John Woodbridge and Collin Hansen lament that many amazing stories of revival have been lost to contemporary evangelicals. They have written A God-Sized Vision: Revival Stories that Stretch and Stir to remedy our revival amnesia. The goal of this book is to “inspire you to petition the God of all grace for revival in our day” (17). It does so through engaging narratives of revival, beginning with Jonathan Edwards and the First Great Awakening and ending with the post-World War II evangelical boom. While explicitly written to inspire, these are no naïve, breathless accounts. The authors, one an eminent historian and the other a skilled journalist, utilize some of the best primary sources available and, at times, interact with the most current historiography. While commending these carefully chosen revivals as the work of God, they also identify flaws such as the lack of biblical teaching in the Welsh Revival of 1904 and the failure of revival to prevent genocide in Rwanda.

In addition to being a history of revivals, this book is also an argument for revival. The authors seem to write with one eye on those within the church who criticize the benefits of past awakenings and wisdom of seeking more. Chapter one presents a biblical theology of revival, showing instances of awakening in the Bible, like what occurred during the reign of King Josiah. They commend the Edwardsian vision of revival as a sovereign work of God while rejecting Finney’s “new measures” (32–33), though Finney’s more mechanistic understanding of revival does appear in the narrative at times—especially in chapter six on the East Africa revival. Finally, they urge Christians not to “wait idly,” but to confess their sins, preach the Bible, and pray for God to work in an extraordinary way (35).

This book has helped instigate a small but important conversation on how evangelicals should think of revival. Tim Keller welcomed the appearance of A God-Sized Vision, and briefly described his experience of “Revival (Even) on Broadway.” In a follow-up post, “Revival: Ways and Means,” Keller identified recent opposition to revival as a main reason there is less enthusiasm for it than when he was a young minister, and described five “factors that, when present, often become associated with revival by God’s blessing.”

In a post at The Gospel Coalition blog, Kenneth J. Stewart, author of Ten Myths about Calvinism: Recovering the Breadth of the Reformed Tradition, showed that Presbyterian and Reformed historians used to regularly affirm revival and actually classified the Reformation itself as a revival. Stewart also identified several factors he believes led to the more negative view of revival in Reformed circles today.

In a post titled, “Insignificant Is In,” Collin Hansen mentioned his book while arguing that alongside faithful, plodding, church ministry, we should also pray and long for God to work in extraordinary ways. He echoed revival advocate Martyn Lloyd-Jones, who said, “I do not understand Christian people who are not thrilled by the whole idea of revival.”

R. Scott Clark responded by explaining exactly why the whole idea of revival does not thrill him.
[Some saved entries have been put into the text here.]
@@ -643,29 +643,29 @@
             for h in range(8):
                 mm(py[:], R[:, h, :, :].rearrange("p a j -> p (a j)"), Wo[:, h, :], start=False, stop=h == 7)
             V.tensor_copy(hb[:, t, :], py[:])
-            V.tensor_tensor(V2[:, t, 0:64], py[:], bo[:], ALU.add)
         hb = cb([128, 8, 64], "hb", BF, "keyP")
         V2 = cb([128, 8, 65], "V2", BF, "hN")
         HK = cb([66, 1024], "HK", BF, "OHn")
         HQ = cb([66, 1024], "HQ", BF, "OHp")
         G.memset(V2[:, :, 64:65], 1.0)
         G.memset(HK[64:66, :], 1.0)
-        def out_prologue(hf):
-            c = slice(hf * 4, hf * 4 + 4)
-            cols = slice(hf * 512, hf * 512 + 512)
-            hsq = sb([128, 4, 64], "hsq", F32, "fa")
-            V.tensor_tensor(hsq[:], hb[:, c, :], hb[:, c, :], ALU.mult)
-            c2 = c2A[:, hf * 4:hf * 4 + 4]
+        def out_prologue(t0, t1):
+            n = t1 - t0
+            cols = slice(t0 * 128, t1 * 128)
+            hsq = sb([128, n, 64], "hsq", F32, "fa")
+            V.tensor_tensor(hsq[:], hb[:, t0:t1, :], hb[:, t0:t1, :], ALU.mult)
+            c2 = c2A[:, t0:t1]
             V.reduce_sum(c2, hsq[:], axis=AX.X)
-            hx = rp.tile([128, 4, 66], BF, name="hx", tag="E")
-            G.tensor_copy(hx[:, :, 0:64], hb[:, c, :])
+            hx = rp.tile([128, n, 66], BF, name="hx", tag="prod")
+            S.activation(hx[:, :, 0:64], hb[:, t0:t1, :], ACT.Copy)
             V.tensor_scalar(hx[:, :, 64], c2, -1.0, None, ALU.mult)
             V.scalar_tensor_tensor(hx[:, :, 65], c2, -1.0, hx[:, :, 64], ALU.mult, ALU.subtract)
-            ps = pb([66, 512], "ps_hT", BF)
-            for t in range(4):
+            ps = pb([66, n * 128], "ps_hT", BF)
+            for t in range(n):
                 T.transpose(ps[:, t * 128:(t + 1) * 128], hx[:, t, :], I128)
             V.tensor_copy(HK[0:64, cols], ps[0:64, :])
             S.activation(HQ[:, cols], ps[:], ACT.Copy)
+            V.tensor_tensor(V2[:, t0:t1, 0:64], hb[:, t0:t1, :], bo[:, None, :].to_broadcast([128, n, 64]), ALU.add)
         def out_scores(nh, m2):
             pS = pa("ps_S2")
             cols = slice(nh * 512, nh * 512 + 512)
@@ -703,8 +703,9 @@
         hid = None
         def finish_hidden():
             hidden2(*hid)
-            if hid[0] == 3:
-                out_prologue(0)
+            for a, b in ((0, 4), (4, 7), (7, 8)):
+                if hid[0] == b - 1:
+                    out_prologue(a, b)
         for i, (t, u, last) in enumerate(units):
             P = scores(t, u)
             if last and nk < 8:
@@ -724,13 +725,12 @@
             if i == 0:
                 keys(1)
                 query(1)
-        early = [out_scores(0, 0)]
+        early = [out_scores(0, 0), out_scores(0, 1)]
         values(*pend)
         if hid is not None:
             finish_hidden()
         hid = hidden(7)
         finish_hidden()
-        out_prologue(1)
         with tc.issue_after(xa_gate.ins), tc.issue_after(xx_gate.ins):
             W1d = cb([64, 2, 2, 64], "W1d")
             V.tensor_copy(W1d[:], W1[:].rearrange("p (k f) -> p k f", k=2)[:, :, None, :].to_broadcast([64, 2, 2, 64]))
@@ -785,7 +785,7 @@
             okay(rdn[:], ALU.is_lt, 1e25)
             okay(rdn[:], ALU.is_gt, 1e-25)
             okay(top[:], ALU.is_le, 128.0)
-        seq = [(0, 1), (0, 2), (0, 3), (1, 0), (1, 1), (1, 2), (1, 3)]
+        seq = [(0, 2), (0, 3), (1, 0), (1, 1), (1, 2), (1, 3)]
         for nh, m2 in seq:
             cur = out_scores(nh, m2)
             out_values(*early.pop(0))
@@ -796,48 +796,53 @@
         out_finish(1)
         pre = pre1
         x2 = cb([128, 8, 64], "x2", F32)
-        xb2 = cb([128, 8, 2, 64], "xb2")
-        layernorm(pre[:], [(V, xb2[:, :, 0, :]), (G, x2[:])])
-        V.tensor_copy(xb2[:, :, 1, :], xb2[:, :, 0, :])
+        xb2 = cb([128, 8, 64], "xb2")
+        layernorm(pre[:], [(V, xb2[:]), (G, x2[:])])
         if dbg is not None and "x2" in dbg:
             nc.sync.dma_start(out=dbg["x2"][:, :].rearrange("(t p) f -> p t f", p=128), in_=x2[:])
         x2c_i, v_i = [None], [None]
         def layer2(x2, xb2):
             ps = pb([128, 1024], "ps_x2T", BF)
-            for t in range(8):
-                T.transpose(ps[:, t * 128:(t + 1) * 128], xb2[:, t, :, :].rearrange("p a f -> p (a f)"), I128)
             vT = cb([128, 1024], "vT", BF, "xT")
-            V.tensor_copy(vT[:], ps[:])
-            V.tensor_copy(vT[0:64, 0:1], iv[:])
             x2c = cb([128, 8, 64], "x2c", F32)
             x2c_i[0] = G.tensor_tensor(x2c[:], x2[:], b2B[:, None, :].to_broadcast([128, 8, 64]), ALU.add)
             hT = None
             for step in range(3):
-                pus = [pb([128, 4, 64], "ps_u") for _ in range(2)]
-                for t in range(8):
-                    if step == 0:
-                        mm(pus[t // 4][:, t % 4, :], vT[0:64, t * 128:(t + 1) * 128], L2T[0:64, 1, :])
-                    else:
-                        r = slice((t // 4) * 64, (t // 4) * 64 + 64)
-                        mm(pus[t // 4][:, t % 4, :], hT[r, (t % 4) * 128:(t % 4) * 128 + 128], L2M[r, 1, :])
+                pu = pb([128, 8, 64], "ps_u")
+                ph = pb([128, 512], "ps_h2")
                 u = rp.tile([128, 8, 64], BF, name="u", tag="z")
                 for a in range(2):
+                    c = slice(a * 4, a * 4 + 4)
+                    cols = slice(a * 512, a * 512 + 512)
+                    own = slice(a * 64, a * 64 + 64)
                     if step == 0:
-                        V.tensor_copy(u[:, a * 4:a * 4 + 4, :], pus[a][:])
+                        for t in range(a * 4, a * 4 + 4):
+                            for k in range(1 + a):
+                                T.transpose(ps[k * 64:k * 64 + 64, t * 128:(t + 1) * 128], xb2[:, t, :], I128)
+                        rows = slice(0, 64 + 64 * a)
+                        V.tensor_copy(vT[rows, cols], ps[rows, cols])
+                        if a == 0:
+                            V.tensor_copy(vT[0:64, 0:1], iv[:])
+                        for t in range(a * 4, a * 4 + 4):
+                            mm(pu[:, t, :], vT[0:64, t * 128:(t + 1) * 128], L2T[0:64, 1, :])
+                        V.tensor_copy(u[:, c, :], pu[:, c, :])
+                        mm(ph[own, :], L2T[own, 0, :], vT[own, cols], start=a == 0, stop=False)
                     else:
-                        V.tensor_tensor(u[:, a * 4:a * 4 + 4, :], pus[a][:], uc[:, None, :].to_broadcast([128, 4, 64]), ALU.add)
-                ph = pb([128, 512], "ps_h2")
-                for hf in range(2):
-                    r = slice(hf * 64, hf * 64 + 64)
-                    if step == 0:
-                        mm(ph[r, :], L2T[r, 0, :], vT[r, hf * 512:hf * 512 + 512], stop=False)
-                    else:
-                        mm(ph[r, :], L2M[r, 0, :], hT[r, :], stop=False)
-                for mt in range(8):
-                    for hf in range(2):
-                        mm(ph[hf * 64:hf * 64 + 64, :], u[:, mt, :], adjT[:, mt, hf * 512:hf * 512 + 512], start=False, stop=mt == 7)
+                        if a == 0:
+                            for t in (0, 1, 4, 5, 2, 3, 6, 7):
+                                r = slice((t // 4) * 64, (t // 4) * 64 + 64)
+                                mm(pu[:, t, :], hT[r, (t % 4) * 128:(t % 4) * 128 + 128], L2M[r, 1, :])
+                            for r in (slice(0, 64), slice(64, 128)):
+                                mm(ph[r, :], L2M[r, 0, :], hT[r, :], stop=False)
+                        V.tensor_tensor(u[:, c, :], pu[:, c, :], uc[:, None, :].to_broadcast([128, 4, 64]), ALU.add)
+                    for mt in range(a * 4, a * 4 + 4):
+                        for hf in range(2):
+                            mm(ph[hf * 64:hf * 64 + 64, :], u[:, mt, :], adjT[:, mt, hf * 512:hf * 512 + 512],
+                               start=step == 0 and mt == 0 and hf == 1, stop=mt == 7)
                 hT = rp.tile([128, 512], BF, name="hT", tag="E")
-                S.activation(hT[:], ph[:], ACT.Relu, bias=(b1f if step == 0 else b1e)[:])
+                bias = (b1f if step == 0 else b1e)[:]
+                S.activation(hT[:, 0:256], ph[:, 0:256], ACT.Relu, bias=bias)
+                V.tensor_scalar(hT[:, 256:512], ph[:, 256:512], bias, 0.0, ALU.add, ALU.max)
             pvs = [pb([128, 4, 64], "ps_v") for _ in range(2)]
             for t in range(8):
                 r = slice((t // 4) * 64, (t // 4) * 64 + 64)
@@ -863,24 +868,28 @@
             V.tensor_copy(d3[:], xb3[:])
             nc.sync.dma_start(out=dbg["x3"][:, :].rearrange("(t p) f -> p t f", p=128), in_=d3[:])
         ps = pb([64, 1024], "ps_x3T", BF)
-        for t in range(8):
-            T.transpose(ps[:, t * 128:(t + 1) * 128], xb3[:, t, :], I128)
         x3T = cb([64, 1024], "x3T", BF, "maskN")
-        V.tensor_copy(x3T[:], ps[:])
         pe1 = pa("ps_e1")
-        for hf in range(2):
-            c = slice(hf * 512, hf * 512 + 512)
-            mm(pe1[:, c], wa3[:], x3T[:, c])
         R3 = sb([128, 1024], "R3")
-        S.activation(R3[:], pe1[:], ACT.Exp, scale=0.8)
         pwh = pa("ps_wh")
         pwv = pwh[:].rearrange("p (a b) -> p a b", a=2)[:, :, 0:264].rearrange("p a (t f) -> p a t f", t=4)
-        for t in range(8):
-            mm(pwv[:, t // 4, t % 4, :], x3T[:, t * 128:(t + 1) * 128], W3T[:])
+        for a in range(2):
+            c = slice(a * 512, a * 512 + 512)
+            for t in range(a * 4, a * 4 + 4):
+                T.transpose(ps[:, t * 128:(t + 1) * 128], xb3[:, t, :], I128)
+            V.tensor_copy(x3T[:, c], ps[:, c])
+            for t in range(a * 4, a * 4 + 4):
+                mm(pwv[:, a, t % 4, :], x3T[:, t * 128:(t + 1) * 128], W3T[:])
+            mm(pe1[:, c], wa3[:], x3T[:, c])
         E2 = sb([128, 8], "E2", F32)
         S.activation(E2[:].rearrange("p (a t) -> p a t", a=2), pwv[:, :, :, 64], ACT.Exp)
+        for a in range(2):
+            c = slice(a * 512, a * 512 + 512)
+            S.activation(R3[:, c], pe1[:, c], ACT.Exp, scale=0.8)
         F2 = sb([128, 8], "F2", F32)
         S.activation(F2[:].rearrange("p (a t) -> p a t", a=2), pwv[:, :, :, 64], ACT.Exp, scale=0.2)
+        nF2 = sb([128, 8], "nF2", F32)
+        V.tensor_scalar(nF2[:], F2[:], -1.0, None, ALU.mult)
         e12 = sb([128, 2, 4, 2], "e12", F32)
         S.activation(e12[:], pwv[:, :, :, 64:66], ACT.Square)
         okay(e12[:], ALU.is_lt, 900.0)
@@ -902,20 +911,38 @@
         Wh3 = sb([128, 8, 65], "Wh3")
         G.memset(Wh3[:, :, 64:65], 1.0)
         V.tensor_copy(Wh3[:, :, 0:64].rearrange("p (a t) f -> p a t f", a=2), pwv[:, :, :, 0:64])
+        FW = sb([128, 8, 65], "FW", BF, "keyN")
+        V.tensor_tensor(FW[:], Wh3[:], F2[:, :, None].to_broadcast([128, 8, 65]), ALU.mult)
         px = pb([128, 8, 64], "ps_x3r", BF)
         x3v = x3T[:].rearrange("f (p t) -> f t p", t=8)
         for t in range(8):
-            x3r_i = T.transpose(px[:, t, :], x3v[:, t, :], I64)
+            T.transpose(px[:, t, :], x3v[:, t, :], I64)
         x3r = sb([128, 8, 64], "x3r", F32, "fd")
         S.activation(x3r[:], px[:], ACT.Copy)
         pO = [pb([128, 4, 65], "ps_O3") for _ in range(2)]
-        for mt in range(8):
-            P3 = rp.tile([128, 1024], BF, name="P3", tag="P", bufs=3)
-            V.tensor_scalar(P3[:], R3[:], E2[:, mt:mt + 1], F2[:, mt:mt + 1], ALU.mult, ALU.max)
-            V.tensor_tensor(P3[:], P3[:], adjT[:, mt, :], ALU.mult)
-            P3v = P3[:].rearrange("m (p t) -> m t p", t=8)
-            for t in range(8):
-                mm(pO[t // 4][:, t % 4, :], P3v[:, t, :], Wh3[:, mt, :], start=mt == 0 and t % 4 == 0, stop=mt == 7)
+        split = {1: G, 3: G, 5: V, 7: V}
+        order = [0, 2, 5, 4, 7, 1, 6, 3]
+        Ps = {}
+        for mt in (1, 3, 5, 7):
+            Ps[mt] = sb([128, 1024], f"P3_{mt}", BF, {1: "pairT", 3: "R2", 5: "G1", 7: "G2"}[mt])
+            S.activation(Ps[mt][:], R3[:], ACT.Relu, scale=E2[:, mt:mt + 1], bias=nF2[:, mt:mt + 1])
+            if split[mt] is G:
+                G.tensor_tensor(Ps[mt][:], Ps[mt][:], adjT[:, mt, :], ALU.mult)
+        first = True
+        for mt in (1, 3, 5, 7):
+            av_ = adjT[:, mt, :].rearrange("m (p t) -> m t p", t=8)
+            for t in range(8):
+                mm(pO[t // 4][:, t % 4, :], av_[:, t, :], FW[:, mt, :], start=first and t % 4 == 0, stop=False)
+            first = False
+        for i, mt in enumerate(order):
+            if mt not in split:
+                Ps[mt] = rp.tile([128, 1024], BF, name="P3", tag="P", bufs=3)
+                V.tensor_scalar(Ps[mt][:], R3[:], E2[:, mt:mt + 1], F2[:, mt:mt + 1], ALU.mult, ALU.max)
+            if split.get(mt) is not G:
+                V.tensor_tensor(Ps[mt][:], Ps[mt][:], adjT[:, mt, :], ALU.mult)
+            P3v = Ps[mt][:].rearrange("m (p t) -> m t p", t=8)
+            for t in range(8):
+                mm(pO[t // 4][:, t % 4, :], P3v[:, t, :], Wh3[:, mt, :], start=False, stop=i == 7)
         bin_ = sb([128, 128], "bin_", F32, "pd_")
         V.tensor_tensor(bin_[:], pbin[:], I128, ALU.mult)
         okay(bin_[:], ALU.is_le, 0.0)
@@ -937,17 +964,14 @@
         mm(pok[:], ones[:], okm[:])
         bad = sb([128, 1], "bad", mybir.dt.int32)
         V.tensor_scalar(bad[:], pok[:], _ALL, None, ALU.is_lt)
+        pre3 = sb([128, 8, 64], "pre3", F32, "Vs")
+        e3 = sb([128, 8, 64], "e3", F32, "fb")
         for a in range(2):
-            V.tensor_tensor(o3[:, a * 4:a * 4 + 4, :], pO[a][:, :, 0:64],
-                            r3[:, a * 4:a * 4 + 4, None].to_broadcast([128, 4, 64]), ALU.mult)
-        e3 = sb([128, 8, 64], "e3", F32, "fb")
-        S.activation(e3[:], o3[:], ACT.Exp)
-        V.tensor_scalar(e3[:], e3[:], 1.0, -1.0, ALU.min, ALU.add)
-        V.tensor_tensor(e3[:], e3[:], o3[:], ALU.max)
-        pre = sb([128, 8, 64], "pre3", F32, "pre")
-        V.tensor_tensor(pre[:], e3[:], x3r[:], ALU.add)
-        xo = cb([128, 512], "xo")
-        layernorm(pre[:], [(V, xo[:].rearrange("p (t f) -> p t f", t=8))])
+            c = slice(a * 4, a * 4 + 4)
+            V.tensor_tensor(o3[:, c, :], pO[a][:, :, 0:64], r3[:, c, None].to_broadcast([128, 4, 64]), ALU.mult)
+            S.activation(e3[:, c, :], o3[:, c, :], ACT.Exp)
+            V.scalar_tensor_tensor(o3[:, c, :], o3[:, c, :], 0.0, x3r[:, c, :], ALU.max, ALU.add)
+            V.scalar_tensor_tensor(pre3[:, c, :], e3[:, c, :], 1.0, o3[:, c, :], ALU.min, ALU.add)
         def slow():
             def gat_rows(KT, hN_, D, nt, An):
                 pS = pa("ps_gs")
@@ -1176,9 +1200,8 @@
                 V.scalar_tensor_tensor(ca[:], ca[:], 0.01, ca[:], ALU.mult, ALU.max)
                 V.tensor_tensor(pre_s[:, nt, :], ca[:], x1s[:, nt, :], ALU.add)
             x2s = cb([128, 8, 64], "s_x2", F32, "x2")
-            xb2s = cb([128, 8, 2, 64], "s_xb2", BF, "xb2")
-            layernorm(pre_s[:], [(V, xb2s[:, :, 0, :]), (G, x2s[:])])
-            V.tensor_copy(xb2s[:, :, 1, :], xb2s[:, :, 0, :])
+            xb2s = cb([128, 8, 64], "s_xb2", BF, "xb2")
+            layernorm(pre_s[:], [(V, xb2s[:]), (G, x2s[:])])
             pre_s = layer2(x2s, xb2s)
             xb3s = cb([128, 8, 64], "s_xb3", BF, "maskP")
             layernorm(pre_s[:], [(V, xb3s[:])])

Clark is professor of church history and historical theology at Westminster Seminary California, the epicenter for much of the revival criticism alluded to, but not named, in A God-Sized Vision and the blog posts mentioned above.

Now that I have summarized the book and subsequent responses, I will venture one step further and add a few reflections in hopes of advancing the discussion.

First, both the book and responses have helped to illuminate what I see as a false dichotomy that often exists in the minds of Christians. We do not have to choose between the faithful use of ordinary means on the one hand and revival on the other. Woodbridge and Hansen explain:

Revival, in fact, looks a lot like the church’s normal activities as explained in Scripture. The revived church worships, prays, preaches, and evangelizes. Only they do so with a heightened sense of God and greater capacity to embody and proclaim the good news of Jesus (186).

This is the Edwardsian vision of revival. Jonathan Edwards steadfastly believed that the revival he longed for must be a work of God. “There is very much to convince us, that God alone can bestow it, and show our entire and absolute dependence on him for it. The insufficiency of human abilities to bring to pass any such happy change in the world . . . does now remarkably appear.”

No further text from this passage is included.